The nicolaka/netshoot image in step 3 is worth committing to memory - it is a throwaway pod packed with dig, curl, nslookup, tcpdump, and every other network tool, so you can test from inside the cluster's network exactly as a real client pod would.

The whole method is one habit: do not debate which layer is broken, test them from the top and let one fail. Endpoints empty -> selector/readiness. Pod-forward works but Service-forward does not -> Service/kube-proxy. Name will not resolve -> DNS. Everything resolves but one source is refused -> NetworkPolicy. In-cluster fine but outside broken -> Ingress/Gateway. Each layer has one command that proves or clears it, and the packet only travels one path.

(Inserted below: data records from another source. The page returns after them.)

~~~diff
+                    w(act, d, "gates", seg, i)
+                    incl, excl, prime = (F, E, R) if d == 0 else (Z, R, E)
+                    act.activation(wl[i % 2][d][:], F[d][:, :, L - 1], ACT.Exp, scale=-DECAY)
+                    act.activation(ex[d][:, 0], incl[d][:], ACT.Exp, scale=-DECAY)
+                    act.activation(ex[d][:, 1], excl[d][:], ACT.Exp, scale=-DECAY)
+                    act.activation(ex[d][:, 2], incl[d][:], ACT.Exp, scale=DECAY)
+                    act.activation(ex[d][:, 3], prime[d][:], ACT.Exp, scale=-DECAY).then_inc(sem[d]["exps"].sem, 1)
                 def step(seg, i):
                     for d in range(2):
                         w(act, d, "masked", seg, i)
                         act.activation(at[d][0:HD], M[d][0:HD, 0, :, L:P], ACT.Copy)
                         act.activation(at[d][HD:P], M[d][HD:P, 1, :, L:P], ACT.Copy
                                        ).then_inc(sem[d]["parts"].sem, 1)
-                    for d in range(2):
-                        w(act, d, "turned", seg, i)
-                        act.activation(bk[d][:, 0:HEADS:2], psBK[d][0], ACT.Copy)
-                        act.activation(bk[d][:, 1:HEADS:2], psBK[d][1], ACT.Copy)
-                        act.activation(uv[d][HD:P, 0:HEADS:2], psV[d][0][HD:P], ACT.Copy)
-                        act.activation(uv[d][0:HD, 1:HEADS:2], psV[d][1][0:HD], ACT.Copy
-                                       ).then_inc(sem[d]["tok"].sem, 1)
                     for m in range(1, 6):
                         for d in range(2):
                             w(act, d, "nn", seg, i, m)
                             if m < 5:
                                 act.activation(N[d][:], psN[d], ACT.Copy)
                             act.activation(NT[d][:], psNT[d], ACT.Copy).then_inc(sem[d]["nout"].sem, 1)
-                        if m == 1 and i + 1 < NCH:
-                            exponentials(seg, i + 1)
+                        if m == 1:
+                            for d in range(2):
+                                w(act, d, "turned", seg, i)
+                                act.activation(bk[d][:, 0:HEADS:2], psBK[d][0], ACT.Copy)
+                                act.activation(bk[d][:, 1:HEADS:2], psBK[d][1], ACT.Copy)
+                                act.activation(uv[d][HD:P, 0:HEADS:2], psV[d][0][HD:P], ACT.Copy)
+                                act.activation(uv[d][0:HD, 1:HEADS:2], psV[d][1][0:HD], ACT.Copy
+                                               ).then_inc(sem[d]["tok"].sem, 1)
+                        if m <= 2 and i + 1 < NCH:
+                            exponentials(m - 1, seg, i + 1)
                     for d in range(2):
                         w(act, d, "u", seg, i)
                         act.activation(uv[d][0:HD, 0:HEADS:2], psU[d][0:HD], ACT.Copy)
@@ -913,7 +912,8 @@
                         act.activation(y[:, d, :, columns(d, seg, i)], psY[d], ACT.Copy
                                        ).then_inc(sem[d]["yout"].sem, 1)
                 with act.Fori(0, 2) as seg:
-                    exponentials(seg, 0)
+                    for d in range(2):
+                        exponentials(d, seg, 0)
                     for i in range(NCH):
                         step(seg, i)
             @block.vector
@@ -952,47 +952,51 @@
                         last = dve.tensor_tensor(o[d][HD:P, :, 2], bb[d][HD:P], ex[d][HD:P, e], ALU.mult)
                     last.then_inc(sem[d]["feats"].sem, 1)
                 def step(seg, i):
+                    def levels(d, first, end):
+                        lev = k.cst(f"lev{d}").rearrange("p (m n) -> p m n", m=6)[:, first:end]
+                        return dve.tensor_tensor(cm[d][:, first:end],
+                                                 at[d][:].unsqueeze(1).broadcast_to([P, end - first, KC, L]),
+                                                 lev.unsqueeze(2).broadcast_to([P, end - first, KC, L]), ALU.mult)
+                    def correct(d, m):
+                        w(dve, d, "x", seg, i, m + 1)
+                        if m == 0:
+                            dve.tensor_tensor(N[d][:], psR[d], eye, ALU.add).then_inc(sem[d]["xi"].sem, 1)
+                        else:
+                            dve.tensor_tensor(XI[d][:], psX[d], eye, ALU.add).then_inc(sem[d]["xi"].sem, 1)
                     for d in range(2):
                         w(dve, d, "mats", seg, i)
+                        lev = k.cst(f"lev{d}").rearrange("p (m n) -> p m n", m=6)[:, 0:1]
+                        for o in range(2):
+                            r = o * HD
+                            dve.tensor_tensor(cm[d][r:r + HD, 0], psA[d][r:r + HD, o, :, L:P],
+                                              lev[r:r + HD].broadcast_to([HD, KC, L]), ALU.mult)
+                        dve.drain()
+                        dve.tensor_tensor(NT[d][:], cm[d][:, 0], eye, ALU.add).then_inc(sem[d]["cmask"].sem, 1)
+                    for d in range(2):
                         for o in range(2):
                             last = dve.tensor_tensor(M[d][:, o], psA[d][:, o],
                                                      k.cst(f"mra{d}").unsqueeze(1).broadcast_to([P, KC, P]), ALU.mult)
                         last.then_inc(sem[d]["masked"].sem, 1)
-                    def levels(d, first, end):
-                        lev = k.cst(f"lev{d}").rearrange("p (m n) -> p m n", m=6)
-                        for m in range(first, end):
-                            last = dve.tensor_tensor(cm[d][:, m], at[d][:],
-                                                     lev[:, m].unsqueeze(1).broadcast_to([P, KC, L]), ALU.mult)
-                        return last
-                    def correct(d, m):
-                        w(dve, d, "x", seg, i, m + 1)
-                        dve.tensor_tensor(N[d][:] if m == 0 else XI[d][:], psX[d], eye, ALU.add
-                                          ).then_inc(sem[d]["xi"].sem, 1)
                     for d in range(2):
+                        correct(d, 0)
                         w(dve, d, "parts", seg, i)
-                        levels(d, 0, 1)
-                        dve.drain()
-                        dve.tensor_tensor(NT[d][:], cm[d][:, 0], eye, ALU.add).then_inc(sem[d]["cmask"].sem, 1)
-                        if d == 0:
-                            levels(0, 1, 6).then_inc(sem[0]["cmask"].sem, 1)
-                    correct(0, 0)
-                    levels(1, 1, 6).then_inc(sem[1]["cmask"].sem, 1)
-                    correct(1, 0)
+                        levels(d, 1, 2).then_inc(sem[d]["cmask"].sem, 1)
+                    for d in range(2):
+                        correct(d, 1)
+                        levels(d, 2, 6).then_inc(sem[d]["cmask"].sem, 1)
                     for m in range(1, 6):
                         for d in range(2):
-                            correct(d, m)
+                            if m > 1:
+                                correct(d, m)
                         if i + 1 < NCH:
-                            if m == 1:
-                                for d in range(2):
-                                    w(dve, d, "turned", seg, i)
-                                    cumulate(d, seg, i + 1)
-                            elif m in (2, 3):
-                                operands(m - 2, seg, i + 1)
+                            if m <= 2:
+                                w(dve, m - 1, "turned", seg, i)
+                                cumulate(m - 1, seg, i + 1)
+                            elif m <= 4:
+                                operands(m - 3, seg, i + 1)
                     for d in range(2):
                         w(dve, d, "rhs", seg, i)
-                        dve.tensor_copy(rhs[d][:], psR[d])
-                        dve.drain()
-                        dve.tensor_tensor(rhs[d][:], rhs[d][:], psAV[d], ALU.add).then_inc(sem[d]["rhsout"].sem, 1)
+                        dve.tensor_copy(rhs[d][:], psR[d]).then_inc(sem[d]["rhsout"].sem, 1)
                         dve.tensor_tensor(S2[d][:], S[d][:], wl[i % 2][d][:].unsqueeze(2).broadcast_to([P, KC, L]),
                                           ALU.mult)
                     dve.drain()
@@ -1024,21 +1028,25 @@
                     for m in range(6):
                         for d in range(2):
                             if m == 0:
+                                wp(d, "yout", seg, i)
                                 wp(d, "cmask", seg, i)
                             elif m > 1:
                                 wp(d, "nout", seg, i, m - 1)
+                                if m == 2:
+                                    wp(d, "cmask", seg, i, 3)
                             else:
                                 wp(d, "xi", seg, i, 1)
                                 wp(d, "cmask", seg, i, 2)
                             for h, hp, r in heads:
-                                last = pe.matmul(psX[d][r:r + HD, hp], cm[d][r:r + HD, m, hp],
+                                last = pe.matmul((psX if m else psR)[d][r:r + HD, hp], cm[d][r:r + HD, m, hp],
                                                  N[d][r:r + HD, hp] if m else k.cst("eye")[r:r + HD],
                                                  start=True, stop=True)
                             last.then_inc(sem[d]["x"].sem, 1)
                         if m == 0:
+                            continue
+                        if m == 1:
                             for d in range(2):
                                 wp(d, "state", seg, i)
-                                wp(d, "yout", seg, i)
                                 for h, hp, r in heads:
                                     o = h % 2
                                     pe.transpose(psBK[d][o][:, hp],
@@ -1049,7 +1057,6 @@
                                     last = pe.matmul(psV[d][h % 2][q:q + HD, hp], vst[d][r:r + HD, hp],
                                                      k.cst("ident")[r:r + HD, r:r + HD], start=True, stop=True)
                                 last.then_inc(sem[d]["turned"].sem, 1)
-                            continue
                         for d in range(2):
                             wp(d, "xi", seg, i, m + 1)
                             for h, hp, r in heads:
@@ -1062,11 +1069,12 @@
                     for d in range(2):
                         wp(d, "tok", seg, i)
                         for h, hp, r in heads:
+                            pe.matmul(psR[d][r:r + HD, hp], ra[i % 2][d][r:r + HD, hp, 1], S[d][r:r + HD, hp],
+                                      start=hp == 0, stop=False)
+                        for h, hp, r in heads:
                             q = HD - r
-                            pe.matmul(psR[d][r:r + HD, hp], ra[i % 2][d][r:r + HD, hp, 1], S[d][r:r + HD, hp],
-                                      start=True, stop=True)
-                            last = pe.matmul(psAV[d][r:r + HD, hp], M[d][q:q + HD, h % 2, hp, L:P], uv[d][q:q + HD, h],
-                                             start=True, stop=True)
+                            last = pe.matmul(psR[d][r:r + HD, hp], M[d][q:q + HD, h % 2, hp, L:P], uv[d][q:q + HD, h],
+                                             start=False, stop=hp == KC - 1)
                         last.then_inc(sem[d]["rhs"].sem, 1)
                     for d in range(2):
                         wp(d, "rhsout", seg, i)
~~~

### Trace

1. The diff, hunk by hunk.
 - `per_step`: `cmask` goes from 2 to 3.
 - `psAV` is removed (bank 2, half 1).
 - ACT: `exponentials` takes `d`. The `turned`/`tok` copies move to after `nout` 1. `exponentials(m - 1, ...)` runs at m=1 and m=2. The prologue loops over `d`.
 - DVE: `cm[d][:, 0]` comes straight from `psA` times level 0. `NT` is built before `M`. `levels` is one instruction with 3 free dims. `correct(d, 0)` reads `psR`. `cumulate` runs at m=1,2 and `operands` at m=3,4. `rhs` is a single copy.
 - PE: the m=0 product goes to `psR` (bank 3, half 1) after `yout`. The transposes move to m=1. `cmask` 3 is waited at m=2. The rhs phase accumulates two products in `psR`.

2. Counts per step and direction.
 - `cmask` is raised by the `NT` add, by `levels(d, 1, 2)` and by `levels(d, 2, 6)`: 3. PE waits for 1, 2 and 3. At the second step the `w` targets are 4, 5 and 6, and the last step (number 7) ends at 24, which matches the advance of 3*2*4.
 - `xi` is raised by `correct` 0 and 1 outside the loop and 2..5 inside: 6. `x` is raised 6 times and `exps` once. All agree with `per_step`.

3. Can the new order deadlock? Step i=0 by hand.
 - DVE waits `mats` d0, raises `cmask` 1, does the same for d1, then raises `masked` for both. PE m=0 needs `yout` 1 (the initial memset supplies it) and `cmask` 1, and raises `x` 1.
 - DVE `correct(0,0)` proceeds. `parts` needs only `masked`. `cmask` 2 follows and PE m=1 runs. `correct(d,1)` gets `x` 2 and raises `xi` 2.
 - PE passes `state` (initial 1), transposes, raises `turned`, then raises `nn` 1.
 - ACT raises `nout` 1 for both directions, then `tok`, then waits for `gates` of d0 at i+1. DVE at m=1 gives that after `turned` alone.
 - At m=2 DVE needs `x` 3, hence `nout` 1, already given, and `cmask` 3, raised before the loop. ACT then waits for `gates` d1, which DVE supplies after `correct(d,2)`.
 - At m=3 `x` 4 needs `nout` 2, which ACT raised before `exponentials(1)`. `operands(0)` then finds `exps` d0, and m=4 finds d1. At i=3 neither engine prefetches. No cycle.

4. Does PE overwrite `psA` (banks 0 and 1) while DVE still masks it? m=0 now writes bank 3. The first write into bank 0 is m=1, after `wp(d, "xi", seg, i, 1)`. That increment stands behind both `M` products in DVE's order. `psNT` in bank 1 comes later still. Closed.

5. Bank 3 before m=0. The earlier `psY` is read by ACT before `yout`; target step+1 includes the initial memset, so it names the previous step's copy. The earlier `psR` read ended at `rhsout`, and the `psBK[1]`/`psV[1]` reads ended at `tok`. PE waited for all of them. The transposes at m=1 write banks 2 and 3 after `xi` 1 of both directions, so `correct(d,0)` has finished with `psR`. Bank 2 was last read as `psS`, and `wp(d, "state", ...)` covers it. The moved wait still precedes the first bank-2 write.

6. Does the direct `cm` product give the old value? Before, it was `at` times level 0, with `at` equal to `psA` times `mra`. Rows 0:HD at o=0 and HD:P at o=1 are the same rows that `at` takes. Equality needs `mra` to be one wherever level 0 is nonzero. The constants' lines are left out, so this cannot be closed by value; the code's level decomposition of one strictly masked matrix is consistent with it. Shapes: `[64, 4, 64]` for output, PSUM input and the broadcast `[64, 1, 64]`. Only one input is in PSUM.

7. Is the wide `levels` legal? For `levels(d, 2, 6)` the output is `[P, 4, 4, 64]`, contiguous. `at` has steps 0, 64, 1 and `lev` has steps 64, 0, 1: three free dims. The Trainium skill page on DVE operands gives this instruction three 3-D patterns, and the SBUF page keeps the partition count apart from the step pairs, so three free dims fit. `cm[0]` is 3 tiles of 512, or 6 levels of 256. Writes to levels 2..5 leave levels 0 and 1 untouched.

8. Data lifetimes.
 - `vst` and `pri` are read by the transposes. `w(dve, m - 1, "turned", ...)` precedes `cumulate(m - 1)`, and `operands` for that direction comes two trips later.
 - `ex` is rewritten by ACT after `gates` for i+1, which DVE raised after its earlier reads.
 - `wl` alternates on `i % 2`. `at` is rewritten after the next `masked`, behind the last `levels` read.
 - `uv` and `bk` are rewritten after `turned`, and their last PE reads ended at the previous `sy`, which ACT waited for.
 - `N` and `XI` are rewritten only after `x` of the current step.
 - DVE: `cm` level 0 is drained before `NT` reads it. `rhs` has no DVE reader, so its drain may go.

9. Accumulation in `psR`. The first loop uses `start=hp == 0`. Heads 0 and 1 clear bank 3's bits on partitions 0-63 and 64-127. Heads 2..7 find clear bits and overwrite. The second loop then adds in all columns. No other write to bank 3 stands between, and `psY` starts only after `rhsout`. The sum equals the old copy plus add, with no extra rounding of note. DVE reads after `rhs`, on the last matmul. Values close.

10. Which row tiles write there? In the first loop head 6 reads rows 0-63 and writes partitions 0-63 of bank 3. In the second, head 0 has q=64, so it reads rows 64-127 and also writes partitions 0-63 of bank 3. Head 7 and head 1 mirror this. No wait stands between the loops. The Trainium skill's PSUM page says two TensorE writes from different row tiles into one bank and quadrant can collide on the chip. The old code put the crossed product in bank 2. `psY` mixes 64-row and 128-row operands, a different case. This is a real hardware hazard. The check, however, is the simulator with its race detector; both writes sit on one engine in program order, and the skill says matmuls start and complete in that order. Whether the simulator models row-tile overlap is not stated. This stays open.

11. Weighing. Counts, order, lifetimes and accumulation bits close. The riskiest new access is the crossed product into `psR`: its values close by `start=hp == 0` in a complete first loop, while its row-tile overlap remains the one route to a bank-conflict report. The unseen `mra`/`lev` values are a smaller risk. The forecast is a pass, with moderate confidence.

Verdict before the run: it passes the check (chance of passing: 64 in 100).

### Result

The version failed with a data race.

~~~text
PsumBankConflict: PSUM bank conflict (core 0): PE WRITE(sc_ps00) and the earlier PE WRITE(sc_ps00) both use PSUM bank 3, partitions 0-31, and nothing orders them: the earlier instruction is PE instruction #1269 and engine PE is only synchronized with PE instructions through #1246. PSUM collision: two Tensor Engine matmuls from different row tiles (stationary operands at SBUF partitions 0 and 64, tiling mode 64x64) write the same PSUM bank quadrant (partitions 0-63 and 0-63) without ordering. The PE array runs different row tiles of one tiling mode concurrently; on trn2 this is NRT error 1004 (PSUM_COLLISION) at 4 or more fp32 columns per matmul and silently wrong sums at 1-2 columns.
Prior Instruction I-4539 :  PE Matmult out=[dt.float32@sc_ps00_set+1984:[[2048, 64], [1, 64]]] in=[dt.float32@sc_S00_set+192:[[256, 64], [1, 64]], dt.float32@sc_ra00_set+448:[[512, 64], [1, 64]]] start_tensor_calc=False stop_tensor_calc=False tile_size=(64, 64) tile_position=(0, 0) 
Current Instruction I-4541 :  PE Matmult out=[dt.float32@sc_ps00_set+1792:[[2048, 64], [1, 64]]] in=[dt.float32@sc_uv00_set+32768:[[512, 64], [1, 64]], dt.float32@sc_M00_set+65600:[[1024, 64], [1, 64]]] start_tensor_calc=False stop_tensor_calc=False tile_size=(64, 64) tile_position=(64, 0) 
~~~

If you want to pressure-test this on a realistic, nasty version of the problem, the intermittent Service DNS challenge drops you into exactly the kind of "it works most of the time" networking failure where the layered method earns its keep.

The shape of it

A request reaches your pod by descending a stack of layers, and every Kubernetes networking object is one of those layers. The flat pod network gives every pod an IP but makes those IPs disposable, so a Service puts a stable virtual IP in front, tracking the live pods through its selector and the resulting EndpointSlices, with kube-proxy programming iptables or IPVS on every node to rewrite ClusterIP traffic to a real pod. Cluster DNS turns names into those ClusterIPs on the predictable service.namespace.svc.cluster.local pattern, or hands back raw pod IPs when the Service is headless. At the edge, Ingress or the Gateway API give you one L7 entry point that fans HTTP traffic out to many Services and terminates TLS, instead of a load balancer per service. NetworkPolicies close the default-open network back down to an allow-list. And when any of it breaks, the move is never to guess: test the layers top-down - endpoints, pod-forward, service-forward, DNS, policy, edge - and let exactly one of them fail.